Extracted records
┌────────

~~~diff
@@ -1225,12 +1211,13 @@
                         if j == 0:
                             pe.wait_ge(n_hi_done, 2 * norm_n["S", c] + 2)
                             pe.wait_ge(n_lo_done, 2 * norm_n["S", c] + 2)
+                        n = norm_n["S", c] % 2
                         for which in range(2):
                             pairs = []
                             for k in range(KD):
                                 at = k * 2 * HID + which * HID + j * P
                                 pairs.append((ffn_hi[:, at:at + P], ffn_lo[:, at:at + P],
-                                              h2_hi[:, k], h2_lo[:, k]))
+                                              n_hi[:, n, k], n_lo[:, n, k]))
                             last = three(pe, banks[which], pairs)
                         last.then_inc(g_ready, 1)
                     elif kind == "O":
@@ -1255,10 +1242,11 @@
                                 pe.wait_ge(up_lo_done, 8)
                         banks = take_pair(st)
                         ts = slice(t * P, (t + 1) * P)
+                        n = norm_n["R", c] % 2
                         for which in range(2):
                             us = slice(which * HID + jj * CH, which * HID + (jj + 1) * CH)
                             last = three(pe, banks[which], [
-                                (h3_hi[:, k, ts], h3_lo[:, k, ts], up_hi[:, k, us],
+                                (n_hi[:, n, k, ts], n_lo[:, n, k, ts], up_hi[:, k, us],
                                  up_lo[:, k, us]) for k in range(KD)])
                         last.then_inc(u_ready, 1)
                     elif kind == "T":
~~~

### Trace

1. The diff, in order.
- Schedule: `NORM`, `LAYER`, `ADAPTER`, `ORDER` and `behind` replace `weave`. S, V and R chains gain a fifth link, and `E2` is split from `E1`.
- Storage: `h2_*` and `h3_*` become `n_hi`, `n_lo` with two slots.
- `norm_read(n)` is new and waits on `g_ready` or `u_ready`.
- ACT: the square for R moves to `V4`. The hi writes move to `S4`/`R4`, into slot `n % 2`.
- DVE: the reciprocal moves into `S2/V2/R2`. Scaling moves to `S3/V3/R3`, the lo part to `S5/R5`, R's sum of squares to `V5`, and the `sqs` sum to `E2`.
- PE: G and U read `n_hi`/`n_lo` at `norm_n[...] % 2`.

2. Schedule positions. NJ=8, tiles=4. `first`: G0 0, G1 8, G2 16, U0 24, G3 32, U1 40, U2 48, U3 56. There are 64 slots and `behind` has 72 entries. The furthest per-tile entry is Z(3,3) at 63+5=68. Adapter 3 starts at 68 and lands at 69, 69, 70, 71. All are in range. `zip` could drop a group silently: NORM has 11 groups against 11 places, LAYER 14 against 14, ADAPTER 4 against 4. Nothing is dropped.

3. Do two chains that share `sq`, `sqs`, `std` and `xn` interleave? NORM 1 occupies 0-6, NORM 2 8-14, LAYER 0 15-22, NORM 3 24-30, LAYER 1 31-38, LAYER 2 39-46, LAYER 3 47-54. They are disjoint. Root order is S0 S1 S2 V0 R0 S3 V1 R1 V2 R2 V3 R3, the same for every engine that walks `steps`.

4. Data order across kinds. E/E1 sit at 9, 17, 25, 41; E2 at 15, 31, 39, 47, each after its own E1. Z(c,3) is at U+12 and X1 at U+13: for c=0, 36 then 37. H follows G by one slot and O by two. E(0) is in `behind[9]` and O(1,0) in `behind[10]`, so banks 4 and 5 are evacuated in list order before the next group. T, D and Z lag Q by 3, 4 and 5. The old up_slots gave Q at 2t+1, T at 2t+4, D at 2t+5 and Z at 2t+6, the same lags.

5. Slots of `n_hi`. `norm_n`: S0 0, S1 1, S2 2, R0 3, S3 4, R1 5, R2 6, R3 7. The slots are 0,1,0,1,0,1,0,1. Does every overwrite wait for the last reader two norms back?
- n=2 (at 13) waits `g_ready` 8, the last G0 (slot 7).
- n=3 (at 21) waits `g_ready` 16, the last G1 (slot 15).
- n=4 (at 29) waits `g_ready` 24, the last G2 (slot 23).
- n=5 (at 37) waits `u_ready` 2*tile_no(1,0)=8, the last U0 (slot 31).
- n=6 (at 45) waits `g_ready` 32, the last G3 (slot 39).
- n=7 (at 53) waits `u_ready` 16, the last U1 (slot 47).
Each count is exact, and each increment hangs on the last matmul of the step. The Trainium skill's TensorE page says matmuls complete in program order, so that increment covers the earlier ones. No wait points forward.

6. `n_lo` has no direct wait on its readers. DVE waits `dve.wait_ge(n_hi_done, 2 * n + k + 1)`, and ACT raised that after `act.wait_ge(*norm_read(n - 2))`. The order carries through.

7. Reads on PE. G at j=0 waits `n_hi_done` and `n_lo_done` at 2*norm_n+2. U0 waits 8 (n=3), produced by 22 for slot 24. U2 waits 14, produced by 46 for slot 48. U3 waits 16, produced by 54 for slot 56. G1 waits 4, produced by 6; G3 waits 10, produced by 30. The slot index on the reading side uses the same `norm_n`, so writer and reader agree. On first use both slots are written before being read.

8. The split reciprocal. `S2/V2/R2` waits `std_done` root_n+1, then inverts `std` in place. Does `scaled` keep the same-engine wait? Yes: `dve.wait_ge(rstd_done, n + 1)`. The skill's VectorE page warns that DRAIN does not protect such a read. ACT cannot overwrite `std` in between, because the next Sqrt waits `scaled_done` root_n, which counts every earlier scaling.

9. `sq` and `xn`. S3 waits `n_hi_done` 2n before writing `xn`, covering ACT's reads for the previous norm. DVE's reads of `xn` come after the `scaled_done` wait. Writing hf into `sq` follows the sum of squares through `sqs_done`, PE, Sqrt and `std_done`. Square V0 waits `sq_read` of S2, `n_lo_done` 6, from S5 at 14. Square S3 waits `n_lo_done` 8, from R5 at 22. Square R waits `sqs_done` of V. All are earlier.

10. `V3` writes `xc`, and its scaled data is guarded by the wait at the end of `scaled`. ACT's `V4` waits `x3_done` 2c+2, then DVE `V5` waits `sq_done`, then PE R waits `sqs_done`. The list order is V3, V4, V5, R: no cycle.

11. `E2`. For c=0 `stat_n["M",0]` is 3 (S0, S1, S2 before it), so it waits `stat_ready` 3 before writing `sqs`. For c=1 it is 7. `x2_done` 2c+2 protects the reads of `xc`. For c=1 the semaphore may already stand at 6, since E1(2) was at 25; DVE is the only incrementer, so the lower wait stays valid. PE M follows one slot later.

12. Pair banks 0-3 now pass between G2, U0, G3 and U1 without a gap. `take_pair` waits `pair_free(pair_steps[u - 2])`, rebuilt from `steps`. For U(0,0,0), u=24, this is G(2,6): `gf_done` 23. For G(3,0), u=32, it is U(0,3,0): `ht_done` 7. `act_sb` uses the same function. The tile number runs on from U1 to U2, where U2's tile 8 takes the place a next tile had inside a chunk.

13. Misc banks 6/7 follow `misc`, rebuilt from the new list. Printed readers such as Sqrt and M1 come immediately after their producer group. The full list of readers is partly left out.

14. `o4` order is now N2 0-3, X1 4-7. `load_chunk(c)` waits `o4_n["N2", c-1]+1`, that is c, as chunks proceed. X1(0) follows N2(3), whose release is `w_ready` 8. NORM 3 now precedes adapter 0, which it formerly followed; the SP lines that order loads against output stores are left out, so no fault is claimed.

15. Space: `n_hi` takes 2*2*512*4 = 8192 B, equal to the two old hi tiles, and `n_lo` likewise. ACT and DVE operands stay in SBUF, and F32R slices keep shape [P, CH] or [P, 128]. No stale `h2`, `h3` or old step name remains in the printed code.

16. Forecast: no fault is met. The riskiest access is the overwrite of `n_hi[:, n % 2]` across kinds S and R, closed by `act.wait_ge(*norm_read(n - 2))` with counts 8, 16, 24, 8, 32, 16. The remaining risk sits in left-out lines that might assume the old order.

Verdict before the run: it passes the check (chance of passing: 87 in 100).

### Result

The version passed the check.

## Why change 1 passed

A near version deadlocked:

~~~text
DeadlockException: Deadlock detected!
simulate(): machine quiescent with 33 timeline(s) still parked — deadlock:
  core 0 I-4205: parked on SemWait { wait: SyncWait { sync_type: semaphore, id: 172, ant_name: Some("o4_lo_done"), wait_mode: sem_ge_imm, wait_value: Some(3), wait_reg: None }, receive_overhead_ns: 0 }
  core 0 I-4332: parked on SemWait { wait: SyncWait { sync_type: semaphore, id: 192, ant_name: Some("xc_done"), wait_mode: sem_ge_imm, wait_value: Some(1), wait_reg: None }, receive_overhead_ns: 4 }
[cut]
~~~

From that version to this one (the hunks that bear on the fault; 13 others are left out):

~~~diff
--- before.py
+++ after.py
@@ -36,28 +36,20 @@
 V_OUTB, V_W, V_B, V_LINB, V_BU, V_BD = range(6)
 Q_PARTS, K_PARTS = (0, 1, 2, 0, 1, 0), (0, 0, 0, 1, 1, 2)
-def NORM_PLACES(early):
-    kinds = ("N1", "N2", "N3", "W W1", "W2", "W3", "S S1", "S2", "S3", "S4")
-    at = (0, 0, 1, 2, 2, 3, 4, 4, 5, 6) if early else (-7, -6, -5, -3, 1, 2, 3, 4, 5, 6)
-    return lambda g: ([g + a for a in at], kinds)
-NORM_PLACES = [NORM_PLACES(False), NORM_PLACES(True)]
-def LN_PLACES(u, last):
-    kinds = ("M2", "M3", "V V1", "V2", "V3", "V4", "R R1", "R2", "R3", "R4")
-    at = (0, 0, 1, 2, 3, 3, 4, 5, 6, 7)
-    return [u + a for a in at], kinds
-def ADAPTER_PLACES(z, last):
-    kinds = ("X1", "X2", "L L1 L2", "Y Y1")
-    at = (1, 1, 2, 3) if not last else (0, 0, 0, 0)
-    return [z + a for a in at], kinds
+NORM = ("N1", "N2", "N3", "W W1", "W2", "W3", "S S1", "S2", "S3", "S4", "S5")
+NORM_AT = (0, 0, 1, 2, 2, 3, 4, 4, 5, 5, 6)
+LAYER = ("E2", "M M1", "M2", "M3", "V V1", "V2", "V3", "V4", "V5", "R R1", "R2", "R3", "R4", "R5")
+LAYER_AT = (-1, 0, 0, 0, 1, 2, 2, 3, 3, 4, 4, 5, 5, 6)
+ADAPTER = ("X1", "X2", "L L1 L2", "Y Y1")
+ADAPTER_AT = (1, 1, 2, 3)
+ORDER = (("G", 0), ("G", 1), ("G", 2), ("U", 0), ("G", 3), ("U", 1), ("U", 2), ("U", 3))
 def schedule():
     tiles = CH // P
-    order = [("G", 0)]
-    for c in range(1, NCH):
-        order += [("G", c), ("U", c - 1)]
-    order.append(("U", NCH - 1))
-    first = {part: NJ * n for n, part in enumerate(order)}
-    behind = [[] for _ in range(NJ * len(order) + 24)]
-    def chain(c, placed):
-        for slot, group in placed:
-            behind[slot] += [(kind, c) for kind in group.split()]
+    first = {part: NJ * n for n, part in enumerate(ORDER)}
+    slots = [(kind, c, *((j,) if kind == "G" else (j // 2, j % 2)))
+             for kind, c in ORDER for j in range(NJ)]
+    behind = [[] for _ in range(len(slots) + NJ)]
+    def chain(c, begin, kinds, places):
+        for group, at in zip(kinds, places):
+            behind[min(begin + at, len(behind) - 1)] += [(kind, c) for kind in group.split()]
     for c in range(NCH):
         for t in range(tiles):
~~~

└────────

**What you need to do**
Gather every line from the entries above where the word "moves" appears, and copy them.

**Answer section**
- ACT: the square for R moves to `V4`. The hi writes move to `S4`/`R4`, into slot `n % 2`.
- DVE: the reciprocal moves into `S2/V2/R2`. Scaling moves to `S3/V3/R3`, the lo part to `S5/R5`, R's sum of squares to `V5`, and the `sqs` sum to `E2`.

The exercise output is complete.